(Records excerpted from a collection)
= = = = = = =

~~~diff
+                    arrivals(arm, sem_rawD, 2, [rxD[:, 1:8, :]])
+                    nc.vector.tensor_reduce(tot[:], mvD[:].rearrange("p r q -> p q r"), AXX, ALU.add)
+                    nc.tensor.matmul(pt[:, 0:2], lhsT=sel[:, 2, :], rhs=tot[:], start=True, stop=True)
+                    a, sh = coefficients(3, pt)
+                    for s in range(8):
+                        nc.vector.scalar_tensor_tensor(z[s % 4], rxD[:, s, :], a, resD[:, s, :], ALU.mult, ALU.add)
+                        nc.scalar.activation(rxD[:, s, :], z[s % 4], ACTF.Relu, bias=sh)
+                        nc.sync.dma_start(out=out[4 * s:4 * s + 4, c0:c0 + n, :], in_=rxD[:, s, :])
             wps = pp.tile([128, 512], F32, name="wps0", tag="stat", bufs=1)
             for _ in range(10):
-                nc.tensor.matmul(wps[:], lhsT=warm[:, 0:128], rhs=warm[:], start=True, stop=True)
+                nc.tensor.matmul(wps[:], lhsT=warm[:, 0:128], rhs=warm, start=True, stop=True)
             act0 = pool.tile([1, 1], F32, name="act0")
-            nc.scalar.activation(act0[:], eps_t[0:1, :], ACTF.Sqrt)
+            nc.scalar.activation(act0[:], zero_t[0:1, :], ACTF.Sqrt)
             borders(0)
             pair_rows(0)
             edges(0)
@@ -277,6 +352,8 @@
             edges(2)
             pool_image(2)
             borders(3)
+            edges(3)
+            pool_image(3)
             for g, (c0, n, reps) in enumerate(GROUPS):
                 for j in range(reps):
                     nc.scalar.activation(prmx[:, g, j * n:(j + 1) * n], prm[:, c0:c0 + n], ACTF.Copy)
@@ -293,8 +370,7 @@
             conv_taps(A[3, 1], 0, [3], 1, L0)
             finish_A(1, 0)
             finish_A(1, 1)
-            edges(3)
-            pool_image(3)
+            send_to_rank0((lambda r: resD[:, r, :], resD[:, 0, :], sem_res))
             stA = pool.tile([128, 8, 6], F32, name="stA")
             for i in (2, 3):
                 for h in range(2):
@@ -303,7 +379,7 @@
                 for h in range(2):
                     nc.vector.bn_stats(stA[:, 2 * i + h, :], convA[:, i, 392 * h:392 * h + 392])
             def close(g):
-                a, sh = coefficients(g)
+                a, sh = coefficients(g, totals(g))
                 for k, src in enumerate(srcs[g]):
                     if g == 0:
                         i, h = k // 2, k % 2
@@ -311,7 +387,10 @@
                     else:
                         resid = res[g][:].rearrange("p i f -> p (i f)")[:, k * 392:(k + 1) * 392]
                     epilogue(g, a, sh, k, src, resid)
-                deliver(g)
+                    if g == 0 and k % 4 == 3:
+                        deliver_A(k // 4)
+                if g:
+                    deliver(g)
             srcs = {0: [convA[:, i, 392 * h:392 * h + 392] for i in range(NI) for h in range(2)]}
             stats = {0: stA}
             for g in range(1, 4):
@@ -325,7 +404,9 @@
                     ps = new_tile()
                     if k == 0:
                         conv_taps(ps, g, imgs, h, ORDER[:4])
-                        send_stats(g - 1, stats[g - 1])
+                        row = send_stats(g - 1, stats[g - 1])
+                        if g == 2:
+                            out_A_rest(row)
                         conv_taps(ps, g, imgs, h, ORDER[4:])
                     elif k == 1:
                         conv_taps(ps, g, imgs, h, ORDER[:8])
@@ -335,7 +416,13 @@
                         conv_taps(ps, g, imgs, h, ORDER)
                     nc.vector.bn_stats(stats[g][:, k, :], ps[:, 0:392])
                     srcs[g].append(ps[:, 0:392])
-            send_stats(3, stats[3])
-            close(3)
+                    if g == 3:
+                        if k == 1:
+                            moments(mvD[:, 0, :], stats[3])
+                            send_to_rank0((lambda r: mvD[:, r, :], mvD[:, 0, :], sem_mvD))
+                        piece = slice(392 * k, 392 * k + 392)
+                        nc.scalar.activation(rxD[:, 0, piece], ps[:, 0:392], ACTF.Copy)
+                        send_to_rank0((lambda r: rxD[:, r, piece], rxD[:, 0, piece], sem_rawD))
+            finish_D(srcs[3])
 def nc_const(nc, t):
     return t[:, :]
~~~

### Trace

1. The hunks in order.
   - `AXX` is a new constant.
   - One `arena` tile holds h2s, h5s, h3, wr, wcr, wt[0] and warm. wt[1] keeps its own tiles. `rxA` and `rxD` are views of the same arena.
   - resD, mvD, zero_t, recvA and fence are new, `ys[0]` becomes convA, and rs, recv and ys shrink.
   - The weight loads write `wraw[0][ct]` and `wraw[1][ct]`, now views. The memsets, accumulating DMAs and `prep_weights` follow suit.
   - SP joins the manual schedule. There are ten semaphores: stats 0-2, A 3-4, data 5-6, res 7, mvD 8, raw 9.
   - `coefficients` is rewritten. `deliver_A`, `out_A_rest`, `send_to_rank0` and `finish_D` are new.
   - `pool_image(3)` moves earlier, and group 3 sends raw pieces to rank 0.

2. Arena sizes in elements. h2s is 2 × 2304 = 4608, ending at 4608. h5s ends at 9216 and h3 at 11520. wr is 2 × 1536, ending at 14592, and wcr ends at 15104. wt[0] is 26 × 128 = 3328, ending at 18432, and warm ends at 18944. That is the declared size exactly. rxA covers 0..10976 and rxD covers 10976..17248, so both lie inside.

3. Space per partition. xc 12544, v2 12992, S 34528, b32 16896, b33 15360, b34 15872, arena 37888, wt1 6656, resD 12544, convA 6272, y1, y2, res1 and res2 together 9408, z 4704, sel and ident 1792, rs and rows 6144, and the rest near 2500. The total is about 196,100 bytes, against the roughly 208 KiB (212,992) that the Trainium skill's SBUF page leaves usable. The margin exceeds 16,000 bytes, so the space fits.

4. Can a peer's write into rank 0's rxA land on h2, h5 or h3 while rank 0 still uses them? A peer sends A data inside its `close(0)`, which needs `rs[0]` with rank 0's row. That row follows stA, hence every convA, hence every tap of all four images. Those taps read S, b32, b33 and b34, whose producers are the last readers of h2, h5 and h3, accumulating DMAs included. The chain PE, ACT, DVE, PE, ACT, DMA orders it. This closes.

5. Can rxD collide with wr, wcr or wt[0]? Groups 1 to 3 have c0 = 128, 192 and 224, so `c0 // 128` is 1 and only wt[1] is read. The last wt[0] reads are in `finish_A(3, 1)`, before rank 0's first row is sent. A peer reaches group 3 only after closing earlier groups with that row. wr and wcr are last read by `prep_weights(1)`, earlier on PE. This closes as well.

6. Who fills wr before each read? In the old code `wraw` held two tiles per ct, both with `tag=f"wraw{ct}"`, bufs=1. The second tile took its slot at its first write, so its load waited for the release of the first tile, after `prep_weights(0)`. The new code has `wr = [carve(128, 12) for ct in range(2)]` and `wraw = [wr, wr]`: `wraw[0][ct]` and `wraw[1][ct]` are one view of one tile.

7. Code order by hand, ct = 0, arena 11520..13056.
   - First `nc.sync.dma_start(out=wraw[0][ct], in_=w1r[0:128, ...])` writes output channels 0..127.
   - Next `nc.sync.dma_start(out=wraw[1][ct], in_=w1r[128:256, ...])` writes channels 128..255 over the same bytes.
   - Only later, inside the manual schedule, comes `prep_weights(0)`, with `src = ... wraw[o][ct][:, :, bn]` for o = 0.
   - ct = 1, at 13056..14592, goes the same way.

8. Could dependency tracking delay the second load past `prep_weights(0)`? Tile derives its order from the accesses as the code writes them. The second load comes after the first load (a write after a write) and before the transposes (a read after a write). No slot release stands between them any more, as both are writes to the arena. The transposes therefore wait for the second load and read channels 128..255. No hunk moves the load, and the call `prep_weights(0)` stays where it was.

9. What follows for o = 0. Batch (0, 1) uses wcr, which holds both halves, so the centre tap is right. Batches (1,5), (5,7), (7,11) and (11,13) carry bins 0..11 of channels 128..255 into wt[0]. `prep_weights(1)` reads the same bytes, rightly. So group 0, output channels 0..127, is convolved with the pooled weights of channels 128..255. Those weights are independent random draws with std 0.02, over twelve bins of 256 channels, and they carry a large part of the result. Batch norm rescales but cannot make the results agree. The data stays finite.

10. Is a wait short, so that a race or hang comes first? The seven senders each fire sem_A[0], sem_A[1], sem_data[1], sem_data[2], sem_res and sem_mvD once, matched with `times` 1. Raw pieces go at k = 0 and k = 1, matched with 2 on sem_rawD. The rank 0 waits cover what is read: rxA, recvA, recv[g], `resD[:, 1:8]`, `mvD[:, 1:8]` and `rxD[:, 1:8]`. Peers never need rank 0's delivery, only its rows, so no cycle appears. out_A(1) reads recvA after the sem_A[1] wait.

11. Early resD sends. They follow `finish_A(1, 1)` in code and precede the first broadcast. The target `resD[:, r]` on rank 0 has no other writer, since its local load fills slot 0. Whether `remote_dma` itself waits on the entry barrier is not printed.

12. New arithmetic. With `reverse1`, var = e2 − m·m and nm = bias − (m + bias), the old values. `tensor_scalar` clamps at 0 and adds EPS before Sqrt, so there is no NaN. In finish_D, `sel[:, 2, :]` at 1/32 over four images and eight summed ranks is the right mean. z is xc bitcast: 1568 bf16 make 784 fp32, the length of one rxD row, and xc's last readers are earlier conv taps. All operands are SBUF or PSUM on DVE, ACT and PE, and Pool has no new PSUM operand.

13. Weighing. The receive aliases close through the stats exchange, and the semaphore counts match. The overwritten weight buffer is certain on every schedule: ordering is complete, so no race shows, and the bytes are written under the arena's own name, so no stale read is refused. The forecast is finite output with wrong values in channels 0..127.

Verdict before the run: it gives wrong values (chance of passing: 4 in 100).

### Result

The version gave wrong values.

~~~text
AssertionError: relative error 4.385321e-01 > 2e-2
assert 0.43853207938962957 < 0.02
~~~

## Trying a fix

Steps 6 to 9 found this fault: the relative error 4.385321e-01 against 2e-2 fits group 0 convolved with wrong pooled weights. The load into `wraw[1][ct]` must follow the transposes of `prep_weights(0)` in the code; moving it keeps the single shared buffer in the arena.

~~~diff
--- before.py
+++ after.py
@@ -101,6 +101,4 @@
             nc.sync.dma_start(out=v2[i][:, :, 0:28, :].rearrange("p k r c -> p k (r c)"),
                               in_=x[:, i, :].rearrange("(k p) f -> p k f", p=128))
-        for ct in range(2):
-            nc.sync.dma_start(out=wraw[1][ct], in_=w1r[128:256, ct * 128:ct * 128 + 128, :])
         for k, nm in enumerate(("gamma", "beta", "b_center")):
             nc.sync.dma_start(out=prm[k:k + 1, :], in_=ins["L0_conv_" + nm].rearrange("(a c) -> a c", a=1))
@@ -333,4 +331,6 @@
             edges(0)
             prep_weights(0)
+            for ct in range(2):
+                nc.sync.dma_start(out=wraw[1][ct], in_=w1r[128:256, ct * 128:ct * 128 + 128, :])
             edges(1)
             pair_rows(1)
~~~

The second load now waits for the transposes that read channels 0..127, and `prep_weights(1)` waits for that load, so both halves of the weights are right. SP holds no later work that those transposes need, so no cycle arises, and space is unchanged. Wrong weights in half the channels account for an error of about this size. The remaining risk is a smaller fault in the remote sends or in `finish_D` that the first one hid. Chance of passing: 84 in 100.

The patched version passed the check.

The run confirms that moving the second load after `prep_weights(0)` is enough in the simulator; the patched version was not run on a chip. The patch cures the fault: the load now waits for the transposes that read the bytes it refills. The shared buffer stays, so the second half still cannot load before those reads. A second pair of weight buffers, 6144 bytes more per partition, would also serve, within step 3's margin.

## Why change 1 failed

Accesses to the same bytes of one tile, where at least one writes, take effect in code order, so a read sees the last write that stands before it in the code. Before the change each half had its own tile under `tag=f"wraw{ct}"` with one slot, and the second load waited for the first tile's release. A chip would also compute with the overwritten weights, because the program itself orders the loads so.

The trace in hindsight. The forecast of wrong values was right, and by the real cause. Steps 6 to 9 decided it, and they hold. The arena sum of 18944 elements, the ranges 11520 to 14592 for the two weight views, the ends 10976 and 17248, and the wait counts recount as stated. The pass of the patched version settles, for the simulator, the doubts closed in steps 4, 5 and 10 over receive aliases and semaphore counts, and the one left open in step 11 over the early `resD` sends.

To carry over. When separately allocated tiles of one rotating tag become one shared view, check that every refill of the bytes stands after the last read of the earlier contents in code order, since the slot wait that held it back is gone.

= = = = = = =

Which lines above include the string "DMAs"? Show them.

   - The weight loads write `wraw[0][ct]` and `wraw[1][ct]`, now views. The memsets, accumulating DMAs and `prep_weights` follow suit.
4. Can a peer's write into rank 0's rxA land on h2, h5 or h3 while rank 0 still uses them? A peer sends A data inside its `close(0)`, which needs `rs[0]` with rank 0's row. That row follows stA, hence every convA, hence every tap of all four images. Those taps read S, b32, b33 and b34, whose producers are the last readers of h2, h5 and h3, accumulating DMAs included. The chain PE, ACT, DVE, PE, ACT, DMA orders it. This closes.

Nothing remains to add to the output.